<<<<

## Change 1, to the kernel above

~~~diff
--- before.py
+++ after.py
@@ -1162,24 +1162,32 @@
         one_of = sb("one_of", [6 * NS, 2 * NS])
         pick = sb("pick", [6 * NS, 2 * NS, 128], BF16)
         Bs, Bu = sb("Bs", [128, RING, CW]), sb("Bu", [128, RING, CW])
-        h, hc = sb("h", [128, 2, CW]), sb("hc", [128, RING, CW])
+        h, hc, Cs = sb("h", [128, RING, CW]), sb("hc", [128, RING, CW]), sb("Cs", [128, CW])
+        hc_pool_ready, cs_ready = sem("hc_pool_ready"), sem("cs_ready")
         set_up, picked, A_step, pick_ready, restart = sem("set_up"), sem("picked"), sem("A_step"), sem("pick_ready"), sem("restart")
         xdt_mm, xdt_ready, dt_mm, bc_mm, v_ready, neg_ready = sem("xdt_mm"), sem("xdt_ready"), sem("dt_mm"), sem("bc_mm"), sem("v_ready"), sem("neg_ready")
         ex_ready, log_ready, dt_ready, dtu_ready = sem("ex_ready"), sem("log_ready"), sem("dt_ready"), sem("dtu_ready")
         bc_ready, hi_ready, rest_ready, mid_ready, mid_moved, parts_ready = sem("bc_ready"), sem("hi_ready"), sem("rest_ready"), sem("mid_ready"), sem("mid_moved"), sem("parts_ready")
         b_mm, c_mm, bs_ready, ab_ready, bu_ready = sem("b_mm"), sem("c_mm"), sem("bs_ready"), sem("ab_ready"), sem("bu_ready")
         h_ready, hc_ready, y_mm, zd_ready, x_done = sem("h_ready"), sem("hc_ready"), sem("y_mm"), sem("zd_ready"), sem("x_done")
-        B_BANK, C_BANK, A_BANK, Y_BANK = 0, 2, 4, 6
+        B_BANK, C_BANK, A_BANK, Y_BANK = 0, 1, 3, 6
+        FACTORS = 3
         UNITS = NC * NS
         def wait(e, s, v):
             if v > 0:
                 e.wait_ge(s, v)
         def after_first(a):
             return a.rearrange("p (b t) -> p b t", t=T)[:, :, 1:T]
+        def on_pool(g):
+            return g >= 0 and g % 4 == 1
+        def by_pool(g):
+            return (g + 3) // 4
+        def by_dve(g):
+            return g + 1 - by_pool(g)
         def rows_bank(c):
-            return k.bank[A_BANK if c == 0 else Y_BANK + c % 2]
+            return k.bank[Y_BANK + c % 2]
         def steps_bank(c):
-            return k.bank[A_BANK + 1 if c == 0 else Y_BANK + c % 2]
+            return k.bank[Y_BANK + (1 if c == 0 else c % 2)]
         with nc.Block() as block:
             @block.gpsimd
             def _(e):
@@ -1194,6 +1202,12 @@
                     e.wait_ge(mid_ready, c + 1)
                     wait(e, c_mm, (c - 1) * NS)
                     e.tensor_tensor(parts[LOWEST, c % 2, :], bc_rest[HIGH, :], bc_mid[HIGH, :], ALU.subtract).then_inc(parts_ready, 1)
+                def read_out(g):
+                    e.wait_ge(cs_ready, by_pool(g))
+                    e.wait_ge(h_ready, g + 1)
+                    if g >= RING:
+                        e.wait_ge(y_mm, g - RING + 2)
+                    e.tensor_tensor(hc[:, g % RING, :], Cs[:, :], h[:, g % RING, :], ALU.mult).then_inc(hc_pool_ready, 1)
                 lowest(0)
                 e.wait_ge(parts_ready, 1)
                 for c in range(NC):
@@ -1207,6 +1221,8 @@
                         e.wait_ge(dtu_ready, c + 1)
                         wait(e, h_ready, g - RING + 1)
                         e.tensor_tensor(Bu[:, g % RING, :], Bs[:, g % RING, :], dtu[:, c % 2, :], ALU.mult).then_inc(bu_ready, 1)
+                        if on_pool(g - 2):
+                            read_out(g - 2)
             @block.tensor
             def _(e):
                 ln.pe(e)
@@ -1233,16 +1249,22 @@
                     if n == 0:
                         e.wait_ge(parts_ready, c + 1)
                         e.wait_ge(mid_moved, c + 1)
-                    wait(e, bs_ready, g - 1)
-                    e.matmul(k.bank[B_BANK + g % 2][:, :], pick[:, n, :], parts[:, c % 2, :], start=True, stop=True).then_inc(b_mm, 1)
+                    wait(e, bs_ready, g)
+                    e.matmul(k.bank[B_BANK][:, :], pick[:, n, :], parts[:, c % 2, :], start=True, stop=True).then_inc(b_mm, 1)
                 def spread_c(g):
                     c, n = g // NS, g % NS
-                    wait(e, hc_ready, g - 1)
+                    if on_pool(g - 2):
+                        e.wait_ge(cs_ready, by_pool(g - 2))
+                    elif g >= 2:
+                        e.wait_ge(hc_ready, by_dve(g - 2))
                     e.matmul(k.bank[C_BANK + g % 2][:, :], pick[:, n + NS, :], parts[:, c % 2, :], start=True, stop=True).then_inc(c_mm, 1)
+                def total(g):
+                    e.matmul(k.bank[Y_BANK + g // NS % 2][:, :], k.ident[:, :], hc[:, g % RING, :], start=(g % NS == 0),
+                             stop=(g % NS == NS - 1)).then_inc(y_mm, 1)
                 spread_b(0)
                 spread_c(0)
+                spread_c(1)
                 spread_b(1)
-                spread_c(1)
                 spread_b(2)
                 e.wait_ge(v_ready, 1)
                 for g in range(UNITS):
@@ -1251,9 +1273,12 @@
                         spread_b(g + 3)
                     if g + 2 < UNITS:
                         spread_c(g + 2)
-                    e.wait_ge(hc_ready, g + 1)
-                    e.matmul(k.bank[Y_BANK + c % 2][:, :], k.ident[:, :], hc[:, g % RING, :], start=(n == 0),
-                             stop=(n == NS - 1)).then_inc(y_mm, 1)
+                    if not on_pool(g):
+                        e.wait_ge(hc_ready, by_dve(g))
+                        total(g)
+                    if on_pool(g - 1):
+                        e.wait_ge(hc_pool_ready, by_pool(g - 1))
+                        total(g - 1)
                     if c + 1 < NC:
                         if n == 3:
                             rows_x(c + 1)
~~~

>>>>
<<<<

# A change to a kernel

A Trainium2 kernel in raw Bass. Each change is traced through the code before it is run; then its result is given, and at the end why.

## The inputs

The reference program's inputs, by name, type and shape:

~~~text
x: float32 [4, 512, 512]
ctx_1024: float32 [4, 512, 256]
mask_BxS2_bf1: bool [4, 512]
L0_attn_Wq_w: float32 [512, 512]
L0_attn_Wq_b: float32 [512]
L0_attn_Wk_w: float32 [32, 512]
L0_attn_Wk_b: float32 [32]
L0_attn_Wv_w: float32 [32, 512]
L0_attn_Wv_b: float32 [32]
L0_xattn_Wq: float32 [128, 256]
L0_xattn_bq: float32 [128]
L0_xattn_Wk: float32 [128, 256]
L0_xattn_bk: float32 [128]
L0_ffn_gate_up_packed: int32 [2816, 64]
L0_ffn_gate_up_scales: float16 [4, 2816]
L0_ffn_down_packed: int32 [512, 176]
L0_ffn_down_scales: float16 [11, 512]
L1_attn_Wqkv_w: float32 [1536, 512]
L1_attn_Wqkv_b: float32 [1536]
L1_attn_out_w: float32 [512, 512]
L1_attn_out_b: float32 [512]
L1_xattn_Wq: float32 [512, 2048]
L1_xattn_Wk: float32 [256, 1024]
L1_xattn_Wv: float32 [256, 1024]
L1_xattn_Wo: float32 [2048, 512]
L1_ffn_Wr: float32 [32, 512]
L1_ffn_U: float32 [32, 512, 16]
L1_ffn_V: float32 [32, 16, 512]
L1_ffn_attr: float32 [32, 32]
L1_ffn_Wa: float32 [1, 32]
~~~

>>>>
<<<<

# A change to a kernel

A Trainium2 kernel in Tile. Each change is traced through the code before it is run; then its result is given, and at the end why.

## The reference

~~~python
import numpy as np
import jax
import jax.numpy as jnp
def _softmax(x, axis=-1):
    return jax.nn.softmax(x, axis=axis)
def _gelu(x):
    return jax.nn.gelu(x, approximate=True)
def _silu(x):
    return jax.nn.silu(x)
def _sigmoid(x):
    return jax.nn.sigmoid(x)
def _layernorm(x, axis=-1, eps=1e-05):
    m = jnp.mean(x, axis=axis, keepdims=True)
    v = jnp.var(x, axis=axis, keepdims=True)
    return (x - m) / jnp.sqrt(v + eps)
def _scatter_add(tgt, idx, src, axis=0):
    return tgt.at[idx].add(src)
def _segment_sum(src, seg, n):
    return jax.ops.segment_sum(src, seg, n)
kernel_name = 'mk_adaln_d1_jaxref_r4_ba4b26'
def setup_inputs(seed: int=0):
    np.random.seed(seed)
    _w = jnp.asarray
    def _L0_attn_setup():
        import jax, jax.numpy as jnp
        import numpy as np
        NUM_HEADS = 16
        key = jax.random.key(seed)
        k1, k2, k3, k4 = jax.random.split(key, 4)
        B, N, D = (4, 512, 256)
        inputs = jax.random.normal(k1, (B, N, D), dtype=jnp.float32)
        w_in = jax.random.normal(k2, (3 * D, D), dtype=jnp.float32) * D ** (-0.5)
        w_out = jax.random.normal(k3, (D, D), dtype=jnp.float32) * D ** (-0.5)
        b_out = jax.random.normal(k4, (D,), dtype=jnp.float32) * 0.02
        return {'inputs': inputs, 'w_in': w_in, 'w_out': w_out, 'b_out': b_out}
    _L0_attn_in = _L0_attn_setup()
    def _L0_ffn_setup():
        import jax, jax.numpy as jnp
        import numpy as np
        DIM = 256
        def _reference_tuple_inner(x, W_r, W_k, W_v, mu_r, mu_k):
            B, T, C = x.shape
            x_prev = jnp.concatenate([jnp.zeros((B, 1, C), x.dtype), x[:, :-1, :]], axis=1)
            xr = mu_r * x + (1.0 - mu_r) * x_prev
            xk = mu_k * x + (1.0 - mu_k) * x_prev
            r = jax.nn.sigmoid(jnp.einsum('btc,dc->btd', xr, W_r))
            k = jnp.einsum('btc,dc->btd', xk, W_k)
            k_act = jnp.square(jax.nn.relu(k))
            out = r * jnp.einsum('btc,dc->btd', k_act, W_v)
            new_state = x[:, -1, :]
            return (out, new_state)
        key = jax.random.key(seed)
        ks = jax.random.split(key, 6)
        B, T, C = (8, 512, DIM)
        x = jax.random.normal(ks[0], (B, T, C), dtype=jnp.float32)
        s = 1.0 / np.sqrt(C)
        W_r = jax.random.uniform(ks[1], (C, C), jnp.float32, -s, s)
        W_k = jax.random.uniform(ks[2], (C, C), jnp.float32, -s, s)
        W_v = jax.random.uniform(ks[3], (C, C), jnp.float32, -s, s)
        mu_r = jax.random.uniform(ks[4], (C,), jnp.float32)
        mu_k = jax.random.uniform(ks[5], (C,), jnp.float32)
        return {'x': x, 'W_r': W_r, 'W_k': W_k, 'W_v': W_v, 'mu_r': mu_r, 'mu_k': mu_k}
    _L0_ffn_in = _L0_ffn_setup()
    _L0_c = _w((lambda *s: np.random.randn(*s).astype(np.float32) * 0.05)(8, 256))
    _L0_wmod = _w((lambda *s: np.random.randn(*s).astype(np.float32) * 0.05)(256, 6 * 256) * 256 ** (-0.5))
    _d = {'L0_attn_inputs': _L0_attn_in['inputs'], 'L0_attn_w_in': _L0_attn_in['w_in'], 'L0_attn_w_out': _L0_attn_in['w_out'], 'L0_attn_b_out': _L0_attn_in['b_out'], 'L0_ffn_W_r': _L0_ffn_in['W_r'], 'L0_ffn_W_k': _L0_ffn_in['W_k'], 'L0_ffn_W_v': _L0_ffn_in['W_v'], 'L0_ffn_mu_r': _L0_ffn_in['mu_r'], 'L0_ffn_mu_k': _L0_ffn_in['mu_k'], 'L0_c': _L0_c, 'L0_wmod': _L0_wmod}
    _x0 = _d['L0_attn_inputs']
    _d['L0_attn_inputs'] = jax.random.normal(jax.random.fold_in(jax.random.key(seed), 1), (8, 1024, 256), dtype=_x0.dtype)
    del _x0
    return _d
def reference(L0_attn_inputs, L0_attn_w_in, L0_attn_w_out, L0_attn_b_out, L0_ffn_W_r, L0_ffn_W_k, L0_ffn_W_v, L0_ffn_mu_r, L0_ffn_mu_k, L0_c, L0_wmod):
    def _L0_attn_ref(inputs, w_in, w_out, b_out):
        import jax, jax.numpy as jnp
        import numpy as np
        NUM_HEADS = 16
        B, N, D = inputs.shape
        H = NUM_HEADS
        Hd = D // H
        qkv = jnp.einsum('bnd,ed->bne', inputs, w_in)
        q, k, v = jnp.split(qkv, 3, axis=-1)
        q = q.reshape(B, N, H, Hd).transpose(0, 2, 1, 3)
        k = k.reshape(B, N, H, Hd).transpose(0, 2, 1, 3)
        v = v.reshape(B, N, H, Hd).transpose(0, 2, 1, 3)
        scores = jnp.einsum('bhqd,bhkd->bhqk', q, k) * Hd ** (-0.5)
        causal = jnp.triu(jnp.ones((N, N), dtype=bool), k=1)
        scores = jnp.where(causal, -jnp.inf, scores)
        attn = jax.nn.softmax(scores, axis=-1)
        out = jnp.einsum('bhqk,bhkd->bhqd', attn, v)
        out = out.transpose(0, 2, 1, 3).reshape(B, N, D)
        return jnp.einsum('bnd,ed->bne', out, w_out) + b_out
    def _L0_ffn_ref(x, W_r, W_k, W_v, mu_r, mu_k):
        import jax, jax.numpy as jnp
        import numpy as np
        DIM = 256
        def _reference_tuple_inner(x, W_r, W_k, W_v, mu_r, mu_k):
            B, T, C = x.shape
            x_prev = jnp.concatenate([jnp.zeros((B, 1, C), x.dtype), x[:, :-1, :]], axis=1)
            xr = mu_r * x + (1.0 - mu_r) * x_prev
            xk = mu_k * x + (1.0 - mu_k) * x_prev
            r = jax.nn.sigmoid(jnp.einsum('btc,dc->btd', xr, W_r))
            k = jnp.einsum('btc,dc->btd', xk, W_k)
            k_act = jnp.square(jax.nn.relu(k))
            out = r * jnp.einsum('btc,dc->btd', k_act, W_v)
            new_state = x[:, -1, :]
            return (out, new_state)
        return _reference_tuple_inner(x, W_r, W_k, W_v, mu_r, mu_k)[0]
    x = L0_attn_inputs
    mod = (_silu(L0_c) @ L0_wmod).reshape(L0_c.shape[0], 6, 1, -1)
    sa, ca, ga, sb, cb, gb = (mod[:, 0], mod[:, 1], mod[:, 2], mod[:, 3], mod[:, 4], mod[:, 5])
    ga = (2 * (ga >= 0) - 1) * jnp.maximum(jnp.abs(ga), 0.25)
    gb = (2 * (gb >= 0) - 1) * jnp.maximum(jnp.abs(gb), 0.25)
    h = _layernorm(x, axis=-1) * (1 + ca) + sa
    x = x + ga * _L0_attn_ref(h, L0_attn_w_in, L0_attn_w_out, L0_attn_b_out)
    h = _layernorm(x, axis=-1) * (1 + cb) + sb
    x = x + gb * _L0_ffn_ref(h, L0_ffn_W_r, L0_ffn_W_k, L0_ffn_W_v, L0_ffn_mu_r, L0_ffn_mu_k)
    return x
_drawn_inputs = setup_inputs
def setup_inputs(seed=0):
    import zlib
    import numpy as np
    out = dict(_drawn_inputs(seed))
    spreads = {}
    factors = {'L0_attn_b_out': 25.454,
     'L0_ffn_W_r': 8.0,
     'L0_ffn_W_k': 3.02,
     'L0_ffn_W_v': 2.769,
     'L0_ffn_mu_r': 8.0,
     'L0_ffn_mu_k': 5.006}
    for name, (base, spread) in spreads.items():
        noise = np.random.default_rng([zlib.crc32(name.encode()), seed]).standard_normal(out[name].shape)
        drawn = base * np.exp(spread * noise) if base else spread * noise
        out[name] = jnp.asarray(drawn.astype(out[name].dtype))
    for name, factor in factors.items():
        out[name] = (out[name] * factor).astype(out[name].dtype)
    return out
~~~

>>>>

What is being asked:
Find the word "seed" in the entries above, then copy each line that holds it.

Finished task:
def setup_inputs(seed: int=0):
    np.random.seed(seed)
        key = jax.random.key(seed)
        key = jax.random.key(seed)
    _d['L0_attn_inputs'] = jax.random.normal(jax.random.fold_in(jax.random.key(seed), 1), (8, 1024, 256), dtype=_x0.dtype)
def setup_inputs(seed=0):
    out = dict(_drawn_inputs(seed))
        noise = np.random.default_rng([zlib.crc32(name.encode()), seed]).standard_normal(out[name].shape)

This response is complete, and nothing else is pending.